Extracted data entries
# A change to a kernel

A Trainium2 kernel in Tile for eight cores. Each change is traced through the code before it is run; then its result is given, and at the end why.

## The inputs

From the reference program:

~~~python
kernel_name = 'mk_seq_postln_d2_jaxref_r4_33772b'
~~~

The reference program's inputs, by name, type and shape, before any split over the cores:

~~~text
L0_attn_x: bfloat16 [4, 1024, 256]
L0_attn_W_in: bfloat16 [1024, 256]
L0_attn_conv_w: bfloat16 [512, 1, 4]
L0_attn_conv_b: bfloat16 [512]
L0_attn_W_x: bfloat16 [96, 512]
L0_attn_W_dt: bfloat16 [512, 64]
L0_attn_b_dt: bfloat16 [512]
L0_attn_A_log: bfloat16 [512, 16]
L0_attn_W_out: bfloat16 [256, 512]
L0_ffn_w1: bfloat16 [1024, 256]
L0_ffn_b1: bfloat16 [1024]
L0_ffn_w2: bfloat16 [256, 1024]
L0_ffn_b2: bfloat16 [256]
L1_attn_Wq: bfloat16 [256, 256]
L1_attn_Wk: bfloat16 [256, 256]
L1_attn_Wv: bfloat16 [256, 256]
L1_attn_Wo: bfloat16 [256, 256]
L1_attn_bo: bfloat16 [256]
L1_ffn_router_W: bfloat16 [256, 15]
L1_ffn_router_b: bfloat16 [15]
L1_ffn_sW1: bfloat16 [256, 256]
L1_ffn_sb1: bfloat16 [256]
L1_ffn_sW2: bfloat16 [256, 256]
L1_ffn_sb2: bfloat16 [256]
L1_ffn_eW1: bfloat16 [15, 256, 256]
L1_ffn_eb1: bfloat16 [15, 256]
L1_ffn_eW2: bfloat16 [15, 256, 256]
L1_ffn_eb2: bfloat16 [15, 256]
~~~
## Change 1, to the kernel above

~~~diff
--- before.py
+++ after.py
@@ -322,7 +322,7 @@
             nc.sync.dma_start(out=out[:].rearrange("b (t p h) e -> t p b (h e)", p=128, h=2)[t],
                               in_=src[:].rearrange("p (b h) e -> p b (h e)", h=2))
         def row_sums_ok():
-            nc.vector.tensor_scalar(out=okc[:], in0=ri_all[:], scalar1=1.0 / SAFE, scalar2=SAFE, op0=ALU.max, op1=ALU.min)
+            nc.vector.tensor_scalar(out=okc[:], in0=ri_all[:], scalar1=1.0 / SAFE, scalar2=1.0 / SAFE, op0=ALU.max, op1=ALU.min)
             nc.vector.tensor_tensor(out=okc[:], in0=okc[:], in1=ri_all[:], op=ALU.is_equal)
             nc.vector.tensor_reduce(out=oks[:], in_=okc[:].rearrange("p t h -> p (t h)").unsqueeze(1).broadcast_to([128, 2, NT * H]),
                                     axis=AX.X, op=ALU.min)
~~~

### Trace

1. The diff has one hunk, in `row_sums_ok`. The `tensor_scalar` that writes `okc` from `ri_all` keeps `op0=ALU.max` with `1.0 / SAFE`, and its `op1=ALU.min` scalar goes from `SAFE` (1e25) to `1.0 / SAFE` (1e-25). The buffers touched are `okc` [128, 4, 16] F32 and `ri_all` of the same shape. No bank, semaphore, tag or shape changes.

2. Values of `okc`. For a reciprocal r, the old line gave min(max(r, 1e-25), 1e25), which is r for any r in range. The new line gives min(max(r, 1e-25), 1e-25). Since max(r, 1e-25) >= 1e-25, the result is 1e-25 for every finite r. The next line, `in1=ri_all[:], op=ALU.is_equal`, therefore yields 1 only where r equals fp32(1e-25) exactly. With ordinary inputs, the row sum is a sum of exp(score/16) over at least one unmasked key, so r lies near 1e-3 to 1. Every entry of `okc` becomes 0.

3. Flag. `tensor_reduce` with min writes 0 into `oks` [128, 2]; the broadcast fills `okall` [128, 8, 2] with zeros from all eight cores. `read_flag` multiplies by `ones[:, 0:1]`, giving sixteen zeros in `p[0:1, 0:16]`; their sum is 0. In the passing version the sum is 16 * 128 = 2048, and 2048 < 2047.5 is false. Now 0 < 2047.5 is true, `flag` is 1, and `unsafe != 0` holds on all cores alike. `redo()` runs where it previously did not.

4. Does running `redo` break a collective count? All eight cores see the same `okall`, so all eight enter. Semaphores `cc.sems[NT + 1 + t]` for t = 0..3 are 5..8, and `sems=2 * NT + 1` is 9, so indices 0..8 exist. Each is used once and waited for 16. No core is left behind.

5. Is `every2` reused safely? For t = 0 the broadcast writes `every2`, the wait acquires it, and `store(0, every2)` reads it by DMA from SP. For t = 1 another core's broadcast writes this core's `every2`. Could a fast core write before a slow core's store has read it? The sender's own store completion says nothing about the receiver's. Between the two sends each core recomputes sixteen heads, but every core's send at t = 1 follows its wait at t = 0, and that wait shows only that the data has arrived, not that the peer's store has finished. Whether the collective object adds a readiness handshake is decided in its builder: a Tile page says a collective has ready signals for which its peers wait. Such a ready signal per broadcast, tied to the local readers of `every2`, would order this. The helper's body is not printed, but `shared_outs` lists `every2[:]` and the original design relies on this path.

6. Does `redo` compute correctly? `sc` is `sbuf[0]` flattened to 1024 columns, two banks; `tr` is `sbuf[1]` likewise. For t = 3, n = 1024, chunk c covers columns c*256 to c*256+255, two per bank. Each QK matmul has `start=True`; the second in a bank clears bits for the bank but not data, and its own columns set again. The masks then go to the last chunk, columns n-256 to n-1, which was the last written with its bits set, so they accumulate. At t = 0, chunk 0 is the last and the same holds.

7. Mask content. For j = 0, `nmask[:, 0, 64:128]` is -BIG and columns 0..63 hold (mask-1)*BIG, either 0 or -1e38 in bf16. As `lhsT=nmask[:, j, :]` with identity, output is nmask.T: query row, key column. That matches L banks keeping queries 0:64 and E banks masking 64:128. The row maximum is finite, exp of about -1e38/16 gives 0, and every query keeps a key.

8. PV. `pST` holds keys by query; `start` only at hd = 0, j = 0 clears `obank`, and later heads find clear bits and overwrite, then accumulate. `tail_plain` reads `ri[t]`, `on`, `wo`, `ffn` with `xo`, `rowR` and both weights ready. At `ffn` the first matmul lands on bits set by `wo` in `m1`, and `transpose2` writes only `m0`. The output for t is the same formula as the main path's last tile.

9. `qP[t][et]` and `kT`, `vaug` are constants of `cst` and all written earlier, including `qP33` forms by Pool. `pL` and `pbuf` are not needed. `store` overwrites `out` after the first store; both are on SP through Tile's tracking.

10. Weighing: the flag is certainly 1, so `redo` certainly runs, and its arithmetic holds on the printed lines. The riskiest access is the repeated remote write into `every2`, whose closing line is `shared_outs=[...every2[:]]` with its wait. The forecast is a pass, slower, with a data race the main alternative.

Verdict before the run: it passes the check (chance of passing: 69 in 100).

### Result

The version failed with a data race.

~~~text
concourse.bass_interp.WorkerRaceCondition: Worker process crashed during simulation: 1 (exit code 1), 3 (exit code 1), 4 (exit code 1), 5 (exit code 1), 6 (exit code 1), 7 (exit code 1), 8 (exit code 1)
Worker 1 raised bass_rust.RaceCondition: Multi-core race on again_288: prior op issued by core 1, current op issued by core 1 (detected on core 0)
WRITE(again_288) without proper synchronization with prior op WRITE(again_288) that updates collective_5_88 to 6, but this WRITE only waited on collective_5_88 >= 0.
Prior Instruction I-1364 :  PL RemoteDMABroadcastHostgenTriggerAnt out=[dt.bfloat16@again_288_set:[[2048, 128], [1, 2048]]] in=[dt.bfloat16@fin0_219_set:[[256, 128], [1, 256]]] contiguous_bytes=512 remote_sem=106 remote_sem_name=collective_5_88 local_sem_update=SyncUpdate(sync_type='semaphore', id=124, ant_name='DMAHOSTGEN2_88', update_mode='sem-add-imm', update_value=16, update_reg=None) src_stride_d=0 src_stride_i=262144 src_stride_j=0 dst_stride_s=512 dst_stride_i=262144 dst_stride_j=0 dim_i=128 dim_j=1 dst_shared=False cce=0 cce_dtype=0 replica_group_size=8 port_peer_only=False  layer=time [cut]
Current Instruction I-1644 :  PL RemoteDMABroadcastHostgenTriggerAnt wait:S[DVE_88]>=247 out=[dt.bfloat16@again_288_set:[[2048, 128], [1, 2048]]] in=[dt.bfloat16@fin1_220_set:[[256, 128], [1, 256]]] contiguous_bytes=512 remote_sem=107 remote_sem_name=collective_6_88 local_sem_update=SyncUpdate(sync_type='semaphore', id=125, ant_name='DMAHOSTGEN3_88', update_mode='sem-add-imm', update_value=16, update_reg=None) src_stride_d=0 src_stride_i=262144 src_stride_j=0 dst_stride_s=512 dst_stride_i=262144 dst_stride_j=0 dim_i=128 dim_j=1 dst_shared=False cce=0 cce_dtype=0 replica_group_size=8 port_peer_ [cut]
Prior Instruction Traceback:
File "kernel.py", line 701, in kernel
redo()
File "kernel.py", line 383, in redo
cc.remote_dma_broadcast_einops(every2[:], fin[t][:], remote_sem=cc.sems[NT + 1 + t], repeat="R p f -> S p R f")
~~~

WHAT YOU WILL DO
Reproduce, word for word and in full, only the lines above that start at the line with "L1_ffn_sW2: bfloat16 [256, 256]" and run through the line with "(t p h) e -> t", both ends included.

RESULT OF THE EXERCISE
L1_ffn_sW2: bfloat16 [256, 256]
L1_ffn_sb2: bfloat16 [256]
L1_ffn_eW1: bfloat16 [15, 256, 256]
L1_ffn_eb1: bfloat16 [15, 256]
L1_ffn_eW2: bfloat16 [15, 256, 256]
L1_ffn_eb2: bfloat16 [15, 256]
~~~
## Change 1, to the kernel above

~~~diff
--- before.py
+++ after.py
@@ -322,7 +322,7 @@
             nc.sync.dma_start(out=out[:].rearrange("b (t p h) e -> t p b (h e)", p=128, h=2)[t],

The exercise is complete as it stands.